RECORDS PROVIDED Block Start
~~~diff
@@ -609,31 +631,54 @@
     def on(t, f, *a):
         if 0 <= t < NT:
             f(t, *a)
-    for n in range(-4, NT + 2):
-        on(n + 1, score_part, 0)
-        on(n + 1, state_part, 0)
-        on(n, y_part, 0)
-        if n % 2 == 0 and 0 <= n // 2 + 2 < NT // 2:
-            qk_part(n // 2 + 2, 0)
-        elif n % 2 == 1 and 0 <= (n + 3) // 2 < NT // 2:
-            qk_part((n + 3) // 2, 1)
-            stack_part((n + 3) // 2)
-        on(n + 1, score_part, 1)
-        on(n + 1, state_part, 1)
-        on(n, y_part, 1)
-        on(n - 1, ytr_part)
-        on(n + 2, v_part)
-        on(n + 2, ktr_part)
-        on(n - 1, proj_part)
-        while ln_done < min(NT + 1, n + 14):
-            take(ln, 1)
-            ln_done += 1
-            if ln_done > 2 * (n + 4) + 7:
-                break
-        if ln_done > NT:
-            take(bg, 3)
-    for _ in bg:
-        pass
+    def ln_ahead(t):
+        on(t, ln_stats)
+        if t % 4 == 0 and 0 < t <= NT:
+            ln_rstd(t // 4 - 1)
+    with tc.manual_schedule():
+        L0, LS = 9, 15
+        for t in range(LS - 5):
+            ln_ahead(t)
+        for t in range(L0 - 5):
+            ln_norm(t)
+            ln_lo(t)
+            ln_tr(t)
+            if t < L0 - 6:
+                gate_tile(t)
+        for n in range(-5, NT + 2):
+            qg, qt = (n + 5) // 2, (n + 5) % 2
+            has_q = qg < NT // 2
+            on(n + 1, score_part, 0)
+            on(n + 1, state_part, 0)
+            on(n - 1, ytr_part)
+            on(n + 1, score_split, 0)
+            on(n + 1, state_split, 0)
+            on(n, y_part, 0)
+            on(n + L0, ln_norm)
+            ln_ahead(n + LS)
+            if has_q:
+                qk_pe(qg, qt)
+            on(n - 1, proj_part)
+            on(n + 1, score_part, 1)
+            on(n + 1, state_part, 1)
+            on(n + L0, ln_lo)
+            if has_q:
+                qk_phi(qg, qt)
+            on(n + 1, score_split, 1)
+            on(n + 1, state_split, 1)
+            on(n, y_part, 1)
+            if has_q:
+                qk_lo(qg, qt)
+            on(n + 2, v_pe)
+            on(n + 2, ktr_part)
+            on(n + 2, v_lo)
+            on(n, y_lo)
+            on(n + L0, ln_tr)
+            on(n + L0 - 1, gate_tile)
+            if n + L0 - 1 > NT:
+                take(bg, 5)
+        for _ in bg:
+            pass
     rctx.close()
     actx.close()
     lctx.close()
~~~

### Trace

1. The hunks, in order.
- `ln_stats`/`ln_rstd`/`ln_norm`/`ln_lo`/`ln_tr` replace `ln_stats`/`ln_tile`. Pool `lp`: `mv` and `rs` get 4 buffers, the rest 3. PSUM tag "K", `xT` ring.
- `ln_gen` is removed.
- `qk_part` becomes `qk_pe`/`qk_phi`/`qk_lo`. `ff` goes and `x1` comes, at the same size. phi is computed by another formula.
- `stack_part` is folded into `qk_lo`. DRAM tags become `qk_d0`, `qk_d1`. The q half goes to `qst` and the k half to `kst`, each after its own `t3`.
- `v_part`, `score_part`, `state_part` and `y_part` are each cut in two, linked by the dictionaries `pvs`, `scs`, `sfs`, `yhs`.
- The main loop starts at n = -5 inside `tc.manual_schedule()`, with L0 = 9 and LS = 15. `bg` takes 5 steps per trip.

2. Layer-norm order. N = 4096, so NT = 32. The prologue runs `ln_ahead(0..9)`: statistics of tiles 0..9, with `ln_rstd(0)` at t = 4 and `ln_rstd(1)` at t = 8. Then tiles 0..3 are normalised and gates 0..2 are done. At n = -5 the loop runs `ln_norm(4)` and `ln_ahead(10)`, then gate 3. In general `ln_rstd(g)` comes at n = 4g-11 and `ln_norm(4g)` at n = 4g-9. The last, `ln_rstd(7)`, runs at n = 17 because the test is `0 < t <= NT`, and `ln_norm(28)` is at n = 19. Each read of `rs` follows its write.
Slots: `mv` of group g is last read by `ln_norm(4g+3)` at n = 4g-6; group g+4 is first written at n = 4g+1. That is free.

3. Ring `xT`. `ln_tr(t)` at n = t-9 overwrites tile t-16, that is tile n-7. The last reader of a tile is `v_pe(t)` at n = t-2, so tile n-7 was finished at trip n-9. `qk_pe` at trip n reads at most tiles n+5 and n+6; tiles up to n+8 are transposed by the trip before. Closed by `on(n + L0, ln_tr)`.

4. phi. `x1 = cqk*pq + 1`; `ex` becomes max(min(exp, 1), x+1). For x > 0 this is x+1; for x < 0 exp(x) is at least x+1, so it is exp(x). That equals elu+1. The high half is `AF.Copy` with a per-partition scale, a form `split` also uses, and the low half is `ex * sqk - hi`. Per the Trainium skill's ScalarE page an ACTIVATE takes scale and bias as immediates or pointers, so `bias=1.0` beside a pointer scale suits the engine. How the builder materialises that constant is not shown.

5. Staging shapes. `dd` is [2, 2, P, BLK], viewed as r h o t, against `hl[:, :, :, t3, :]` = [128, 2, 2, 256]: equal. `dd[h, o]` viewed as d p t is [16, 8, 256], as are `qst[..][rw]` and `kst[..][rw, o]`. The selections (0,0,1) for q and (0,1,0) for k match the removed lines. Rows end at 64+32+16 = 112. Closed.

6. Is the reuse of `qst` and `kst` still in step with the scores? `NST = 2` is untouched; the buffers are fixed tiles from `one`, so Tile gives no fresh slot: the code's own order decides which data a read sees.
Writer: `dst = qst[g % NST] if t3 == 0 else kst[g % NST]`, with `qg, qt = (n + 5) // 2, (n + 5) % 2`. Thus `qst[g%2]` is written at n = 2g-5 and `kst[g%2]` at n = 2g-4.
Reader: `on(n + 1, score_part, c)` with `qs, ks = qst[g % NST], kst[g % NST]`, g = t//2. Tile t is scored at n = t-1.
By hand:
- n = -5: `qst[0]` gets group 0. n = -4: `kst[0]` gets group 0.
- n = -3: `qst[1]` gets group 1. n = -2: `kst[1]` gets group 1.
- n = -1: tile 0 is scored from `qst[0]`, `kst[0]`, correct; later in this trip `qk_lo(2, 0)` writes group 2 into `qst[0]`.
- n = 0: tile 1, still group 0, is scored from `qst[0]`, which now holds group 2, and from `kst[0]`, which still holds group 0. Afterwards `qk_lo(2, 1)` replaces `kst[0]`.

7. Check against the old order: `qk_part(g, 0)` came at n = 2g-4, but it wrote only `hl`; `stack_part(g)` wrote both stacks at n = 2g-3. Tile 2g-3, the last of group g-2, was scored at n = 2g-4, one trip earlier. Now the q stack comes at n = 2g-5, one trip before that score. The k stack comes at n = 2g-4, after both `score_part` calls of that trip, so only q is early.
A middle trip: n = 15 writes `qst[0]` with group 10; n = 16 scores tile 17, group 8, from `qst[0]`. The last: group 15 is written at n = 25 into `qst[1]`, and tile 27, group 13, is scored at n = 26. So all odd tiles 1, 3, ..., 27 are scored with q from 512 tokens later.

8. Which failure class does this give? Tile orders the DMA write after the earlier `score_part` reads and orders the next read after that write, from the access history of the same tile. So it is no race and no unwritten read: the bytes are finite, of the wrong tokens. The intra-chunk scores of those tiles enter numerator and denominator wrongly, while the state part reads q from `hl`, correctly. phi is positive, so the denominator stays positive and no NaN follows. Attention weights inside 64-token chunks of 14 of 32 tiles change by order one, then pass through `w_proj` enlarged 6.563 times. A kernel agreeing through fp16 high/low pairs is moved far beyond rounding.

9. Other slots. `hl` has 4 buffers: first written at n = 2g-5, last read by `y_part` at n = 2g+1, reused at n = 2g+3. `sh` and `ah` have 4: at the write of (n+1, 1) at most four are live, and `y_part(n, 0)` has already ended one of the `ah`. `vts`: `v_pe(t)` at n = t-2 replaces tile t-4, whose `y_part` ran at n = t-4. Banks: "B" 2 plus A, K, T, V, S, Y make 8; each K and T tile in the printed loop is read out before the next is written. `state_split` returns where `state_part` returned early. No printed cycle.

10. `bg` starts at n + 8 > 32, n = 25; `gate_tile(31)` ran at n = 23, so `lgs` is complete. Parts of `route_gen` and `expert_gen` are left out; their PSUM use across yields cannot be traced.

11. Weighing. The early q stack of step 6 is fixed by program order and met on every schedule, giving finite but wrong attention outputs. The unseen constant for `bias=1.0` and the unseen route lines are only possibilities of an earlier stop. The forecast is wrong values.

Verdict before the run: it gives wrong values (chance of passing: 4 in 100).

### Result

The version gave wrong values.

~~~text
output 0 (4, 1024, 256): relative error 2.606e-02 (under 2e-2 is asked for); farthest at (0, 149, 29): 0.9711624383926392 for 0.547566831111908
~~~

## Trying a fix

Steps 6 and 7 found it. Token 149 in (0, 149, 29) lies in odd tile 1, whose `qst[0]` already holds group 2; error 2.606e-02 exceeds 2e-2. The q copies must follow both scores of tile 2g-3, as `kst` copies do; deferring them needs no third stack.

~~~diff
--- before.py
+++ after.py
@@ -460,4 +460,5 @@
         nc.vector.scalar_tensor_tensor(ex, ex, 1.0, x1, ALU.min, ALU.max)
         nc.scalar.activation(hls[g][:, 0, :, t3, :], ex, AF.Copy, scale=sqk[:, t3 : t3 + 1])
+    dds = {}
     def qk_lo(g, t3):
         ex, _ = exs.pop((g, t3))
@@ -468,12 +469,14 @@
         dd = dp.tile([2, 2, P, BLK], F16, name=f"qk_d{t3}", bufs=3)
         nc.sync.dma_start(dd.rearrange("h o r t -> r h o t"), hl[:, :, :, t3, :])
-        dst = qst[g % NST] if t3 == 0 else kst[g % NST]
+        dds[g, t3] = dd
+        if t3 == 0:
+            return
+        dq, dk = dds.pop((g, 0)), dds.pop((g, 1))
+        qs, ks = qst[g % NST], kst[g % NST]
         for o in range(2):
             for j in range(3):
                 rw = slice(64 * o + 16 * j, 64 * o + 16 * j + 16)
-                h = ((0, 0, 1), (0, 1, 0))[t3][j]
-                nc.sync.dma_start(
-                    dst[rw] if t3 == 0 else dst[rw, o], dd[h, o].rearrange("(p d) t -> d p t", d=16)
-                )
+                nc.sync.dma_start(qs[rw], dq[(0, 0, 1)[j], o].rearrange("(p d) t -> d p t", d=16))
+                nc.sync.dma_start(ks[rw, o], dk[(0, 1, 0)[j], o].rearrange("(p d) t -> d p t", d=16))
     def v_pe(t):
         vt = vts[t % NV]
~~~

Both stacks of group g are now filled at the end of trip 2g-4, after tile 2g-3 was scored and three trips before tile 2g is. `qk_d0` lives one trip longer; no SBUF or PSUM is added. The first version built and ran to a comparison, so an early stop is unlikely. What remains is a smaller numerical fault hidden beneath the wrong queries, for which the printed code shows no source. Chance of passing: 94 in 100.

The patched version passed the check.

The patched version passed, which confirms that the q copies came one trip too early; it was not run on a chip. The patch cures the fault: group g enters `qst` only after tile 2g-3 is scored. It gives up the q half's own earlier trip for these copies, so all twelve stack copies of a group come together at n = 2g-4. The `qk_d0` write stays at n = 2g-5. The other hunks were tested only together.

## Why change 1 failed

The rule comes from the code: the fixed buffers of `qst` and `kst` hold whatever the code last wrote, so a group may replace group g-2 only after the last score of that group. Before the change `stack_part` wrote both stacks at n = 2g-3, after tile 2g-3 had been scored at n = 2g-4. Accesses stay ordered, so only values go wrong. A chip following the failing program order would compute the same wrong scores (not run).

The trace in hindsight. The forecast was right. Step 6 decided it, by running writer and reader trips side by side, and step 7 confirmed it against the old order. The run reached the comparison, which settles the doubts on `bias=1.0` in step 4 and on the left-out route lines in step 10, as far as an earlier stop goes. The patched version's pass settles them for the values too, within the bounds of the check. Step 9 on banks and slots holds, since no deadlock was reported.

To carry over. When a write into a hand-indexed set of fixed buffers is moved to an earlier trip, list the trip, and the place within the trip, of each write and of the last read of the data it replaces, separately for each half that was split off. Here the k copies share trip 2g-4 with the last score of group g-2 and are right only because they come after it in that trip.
RECORDS PROVIDED Block End
Whenever "takes" occurs in a line above, copy that line.

- The main loop starts at n = -5 inside `tc.manual_schedule()`, with L0 = 9 and LS = 15. `bg` takes 5 steps per trip.
4. phi. `x1 = cqk*pq + 1`; `ex` becomes max(min(exp, 1), x+1). For x > 0 this is x+1; for x < 0 exp(x) is at least x+1, so it is exp(x). That equals elu+1. The high half is `AF.Copy` with a per-partition scale, a form `split` also uses, and the low half is `ex * sqk - hi`. Per the Trainium skill's ScalarE page an ACTIVATE takes scale and bias as immediates or pointers, so `bias=1.0` beside a pointer scale suits the engine. How the builder materialises that constant is not shown.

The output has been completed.